> [What the exercise asks]:
Among the records below, find the line that has "cycle is found."; from there, give the lines again exactly, and stop after the line that has "8. The removed".

> [Excerpts from a dataset]:

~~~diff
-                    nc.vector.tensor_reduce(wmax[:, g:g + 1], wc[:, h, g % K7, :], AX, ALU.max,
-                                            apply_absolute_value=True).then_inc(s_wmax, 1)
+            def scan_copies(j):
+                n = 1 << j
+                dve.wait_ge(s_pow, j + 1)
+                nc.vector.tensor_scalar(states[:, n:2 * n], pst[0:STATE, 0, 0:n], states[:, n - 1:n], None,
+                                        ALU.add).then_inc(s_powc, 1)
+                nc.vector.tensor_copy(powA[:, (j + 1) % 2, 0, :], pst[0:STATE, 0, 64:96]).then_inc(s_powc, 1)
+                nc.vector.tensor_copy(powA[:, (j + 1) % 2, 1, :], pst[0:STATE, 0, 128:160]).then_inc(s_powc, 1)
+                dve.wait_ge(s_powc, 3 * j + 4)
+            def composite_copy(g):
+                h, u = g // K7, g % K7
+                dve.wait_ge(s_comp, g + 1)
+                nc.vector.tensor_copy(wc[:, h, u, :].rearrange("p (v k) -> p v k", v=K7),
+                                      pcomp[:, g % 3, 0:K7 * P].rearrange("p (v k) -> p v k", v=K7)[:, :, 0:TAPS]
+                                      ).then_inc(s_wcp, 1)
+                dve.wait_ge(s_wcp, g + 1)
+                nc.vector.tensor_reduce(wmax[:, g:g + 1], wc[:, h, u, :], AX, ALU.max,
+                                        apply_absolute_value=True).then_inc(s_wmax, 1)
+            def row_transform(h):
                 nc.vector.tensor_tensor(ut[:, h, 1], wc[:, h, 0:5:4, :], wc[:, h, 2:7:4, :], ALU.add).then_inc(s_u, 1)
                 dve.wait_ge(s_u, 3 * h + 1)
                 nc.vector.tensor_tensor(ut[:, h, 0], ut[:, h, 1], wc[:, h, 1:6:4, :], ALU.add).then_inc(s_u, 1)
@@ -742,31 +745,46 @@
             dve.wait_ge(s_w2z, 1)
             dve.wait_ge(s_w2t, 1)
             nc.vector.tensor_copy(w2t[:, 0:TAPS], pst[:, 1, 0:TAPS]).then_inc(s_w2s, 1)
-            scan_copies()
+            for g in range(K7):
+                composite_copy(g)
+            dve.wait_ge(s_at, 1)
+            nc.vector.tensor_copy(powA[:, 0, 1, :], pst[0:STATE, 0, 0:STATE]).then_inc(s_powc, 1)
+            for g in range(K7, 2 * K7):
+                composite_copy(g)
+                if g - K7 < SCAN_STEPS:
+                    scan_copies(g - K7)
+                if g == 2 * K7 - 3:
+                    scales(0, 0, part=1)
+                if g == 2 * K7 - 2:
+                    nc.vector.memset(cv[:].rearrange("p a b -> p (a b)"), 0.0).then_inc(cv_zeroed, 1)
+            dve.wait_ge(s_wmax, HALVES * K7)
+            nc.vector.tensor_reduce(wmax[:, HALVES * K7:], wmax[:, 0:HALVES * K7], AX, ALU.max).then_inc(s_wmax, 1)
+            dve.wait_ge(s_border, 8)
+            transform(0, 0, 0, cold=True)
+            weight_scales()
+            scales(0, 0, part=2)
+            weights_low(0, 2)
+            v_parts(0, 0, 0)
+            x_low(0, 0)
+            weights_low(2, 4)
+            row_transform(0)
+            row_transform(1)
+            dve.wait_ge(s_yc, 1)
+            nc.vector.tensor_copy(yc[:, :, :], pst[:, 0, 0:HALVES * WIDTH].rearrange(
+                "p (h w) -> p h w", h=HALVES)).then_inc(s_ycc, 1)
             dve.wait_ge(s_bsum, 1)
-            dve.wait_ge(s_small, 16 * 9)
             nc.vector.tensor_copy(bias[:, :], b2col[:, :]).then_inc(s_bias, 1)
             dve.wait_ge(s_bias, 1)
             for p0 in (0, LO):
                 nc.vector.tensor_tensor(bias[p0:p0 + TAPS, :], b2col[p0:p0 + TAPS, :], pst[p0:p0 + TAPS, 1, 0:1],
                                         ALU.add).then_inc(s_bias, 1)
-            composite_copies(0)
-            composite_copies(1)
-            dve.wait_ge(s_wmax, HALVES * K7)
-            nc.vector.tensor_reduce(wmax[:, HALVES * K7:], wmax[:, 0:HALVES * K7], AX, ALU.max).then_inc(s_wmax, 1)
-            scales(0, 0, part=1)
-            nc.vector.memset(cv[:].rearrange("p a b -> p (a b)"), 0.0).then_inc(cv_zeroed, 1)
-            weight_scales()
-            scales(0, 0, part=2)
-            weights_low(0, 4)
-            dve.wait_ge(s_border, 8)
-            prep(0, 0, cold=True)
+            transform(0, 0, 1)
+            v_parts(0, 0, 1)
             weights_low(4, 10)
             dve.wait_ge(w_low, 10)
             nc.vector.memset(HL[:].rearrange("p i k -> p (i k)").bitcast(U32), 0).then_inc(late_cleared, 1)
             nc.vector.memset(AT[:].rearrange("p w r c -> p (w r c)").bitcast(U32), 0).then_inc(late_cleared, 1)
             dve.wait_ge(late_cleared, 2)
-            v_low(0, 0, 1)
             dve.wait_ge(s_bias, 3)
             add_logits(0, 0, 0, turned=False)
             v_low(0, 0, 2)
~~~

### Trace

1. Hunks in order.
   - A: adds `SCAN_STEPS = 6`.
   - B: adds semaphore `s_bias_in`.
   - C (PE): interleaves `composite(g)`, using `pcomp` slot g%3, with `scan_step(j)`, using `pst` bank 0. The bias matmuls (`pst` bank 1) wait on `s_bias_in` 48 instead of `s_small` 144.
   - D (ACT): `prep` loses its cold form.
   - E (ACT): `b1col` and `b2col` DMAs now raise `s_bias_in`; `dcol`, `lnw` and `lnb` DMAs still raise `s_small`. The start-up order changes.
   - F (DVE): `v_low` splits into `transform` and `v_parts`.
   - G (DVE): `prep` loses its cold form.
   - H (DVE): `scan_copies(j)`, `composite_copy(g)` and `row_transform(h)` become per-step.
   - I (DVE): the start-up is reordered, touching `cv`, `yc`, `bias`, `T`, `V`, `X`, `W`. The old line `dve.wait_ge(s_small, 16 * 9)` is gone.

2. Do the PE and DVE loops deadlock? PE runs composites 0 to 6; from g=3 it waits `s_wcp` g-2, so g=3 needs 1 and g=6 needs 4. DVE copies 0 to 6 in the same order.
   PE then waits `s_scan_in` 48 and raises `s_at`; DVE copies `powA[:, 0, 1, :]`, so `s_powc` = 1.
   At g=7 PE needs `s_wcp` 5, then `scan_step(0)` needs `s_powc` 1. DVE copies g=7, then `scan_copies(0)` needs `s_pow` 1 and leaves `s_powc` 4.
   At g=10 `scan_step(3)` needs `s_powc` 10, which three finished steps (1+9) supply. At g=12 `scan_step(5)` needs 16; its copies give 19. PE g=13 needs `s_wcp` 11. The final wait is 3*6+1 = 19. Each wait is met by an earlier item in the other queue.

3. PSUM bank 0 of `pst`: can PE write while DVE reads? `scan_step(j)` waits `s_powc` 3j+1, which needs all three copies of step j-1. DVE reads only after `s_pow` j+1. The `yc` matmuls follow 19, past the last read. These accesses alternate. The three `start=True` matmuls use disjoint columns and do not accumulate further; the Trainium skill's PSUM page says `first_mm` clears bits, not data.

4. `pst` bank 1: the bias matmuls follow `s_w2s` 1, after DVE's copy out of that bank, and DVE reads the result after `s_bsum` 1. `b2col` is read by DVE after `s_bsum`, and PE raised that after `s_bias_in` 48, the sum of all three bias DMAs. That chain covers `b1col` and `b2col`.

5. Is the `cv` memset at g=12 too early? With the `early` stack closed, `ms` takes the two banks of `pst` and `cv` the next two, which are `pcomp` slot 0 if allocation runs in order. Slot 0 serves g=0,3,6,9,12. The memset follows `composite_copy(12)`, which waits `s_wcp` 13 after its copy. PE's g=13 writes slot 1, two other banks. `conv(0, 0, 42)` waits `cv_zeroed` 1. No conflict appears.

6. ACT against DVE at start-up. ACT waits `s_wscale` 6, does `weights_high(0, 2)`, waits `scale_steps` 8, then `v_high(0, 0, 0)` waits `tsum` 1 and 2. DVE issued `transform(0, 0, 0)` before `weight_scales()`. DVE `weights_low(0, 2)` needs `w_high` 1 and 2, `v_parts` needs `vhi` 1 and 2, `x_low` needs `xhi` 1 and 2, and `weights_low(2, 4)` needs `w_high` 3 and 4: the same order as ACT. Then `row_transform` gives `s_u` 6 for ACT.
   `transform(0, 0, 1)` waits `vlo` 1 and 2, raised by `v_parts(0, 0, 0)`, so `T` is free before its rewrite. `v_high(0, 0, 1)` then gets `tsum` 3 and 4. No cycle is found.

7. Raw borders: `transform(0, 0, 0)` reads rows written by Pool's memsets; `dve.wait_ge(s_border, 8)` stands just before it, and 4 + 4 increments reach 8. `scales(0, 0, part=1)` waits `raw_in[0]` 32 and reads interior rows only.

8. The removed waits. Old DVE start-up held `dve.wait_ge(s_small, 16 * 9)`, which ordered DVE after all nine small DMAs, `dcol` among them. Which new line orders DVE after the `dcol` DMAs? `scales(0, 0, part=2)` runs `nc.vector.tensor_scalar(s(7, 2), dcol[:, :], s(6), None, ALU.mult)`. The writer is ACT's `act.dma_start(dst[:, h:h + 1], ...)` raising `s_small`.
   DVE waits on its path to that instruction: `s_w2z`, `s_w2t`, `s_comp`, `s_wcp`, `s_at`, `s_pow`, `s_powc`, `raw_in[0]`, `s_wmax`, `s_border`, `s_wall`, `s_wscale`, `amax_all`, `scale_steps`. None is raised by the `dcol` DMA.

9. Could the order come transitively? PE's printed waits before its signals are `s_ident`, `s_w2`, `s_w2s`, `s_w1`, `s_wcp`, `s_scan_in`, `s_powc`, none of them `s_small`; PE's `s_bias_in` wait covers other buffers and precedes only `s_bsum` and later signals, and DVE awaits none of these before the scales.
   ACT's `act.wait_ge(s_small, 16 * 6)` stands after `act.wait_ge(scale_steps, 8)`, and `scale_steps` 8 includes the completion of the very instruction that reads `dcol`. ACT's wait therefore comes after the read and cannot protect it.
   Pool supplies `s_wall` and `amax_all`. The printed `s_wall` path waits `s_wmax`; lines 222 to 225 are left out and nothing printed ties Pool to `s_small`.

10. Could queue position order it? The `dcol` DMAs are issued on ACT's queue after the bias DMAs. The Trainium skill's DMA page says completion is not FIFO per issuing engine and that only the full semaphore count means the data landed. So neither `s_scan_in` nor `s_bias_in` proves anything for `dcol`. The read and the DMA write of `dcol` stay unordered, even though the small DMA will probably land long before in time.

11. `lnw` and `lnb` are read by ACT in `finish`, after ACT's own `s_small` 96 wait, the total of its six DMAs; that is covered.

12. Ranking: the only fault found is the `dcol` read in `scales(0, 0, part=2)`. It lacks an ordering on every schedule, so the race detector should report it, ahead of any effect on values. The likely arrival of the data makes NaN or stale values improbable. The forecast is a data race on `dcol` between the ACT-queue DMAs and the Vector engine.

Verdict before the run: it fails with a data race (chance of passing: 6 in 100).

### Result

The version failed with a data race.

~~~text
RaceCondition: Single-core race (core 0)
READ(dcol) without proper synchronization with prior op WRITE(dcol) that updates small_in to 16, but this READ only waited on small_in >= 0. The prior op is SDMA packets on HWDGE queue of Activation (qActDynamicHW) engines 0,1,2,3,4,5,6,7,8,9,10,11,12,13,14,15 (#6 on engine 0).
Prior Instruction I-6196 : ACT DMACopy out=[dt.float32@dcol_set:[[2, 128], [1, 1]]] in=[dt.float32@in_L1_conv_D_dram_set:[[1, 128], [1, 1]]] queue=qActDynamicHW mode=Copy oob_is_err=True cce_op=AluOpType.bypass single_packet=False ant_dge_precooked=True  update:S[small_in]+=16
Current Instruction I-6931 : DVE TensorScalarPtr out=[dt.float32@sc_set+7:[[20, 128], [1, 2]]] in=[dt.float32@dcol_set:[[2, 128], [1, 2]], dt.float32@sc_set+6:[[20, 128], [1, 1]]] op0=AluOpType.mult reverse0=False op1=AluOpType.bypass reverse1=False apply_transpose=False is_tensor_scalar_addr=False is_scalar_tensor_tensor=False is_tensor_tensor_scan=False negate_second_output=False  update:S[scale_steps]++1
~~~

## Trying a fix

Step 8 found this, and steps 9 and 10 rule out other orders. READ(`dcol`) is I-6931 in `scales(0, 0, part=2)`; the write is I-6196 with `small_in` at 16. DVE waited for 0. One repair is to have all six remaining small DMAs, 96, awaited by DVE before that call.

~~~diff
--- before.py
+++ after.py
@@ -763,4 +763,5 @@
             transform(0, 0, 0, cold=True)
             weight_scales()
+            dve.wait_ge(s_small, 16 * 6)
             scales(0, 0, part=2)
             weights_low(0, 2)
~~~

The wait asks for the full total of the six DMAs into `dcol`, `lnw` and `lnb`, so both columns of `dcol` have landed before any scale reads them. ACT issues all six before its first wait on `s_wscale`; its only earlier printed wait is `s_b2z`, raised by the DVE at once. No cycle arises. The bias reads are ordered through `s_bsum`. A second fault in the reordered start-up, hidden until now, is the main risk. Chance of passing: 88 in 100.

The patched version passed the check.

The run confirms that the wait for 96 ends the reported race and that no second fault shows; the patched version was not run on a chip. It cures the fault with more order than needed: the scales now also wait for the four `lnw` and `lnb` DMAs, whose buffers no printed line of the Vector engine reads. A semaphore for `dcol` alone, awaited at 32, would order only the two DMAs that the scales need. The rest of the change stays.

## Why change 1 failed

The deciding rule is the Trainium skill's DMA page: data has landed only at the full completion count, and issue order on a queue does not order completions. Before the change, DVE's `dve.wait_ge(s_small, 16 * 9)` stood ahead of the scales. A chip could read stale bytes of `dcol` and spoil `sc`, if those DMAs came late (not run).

> [Exercise response]:
   `transform(0, 0, 1)` waits `vlo` 1 and 2, raised by `v_parts(0, 0, 0)`, so `T` is free before its rewrite. `v_high(0, 0, 1)` then gets `tsum` 3 and 4. No cycle is found.

7. Raw borders: `transform(0, 0, 0)` reads rows written by Pool's memsets; `dve.wait_ge(s_border, 8)` stands just before it, and 4 + 4 increments reach 8. `scales(0, 0, part=1)` waits `raw_in[0]` 32 and reads interior rows only.

8. The removed waits. Old DVE start-up held `dve.wait_ge(s_small, 16 * 9)`, which ordered DVE after all nine small DMAs, `dcol` among them. Which new line orders DVE after the `dcol` DMAs? `scales(0, 0, part=2)` runs `nc.vector.tensor_scalar(s(7, 2), dcol[:, :], s(6), None, ALU.mult)`. The writer is ACT's `act.dma_start(dst[:, h:h + 1], ...)` raising `s_small`.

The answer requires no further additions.